Where Mendel’s experiments with pea plants and Darwin’s observations of finches and their beak size merge, the field of population genetics begins. Mendel described how genes determine the traits of individuals and their offspring; Darwin observed that the traits of individuals of a population change over time as certain traits are more beneficial to the survival of individuals living in a certain environments. Ironically, at the time of their discoveries, most people believed that either Mendel or Darwin was correct in their thinking, but not both. We now understand how both Mendel’s and Darwin’s ideas fit together to create a complete picture of how one gene affects one organism; how organisms come together with specific genes to create populations; and how the environment imposes forces on the genes of a population to ensure its survival over time.
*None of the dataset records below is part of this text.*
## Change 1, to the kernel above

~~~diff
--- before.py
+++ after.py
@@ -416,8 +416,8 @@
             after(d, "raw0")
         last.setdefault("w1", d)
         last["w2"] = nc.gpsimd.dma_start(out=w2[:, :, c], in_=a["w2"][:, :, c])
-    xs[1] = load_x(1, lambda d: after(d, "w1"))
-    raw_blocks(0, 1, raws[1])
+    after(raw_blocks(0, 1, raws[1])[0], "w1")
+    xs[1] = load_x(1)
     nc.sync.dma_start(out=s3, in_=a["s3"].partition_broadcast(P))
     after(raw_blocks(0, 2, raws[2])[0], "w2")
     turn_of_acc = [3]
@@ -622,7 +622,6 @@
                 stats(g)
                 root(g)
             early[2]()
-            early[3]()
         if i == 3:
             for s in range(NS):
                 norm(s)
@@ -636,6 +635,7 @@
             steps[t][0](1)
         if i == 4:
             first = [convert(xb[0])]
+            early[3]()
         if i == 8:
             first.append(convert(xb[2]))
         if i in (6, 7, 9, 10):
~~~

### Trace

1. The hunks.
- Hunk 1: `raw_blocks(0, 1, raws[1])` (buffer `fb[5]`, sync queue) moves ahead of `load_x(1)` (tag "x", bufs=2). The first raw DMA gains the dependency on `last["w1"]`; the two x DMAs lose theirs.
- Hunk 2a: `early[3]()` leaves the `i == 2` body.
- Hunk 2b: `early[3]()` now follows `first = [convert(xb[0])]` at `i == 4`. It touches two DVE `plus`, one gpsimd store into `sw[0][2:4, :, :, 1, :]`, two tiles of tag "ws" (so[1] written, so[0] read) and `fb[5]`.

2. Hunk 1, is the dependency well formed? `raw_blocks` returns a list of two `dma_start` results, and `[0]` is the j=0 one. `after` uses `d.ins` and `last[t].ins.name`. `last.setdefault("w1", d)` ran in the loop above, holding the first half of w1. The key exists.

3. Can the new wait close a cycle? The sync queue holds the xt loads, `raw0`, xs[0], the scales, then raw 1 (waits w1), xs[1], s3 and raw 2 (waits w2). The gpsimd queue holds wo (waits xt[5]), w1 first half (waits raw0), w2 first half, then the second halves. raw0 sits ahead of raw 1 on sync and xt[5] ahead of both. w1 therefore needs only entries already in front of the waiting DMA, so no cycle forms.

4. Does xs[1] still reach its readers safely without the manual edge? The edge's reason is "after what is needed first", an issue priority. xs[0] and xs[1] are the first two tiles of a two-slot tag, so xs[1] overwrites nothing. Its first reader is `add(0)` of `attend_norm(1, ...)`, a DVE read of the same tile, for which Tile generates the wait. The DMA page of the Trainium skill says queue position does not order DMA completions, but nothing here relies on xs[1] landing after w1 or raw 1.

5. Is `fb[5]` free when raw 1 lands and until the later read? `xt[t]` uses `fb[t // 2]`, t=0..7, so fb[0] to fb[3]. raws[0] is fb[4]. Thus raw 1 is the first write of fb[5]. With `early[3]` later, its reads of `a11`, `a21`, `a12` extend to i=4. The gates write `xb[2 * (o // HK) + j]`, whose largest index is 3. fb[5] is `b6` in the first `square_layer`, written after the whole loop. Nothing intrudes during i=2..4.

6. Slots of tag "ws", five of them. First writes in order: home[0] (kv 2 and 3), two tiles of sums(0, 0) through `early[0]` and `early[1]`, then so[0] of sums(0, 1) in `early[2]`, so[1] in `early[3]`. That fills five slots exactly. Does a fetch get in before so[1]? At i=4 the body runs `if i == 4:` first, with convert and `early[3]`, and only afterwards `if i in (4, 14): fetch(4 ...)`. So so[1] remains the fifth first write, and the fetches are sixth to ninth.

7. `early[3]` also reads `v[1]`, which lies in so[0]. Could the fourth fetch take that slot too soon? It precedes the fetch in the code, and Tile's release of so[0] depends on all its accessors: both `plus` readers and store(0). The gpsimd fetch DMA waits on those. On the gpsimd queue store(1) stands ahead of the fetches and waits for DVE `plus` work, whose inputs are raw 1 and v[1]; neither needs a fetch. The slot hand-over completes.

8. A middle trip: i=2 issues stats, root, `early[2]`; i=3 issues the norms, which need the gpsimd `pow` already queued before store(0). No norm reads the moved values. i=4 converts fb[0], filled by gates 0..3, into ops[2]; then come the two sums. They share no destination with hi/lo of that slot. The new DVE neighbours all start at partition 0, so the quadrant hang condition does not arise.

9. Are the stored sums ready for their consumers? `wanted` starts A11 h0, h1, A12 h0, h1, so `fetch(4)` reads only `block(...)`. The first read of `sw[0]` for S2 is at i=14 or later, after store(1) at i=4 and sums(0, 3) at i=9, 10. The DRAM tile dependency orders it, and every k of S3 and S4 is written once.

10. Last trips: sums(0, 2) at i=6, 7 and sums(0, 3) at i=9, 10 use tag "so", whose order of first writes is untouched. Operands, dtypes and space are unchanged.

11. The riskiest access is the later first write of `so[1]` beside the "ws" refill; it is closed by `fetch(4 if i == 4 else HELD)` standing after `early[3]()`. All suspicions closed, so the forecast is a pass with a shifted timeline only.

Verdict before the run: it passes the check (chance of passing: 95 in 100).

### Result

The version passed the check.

A species is a group of organisms that can reproduce to produce offspring that are capable of reproducing. A population is a subdivision of a species that shares a common environment. Members of a population must live in close proximity to other members without physical barriers, such as mountains, walls, or bodies of water. A population’s gene pool is all the genes of all the members of that population. The frequency of genes and alleles within a gene pool and how the gene pool changes over time is the primary focus of population genetics.

To begin to understand how genes behave within a population, it is important to describe the conditions that prevent a population’s gene frequencies from changing, and thus prevent the population from evolving. These factors were discovered independently by Godfrey Hardy and Wilhelm Weinberg in 1908. The Hardy-Weinberg principle states that the frequency of alleles in a population will remain constant provided the following conditions exist:

1. The population is large.
2. Members of the population mate randomly.
3. Mutations do not occur.
4. Selection does not occur.
5. Members of the population do not leave and new members are not added to the population.

However, as Darwin first observed, the traits in a population do change or evolve over time. These changes are the result of factors that cause genetic changes within the gene pool of a population. These factors include: natural selection, mutation, migration, and genetic drift.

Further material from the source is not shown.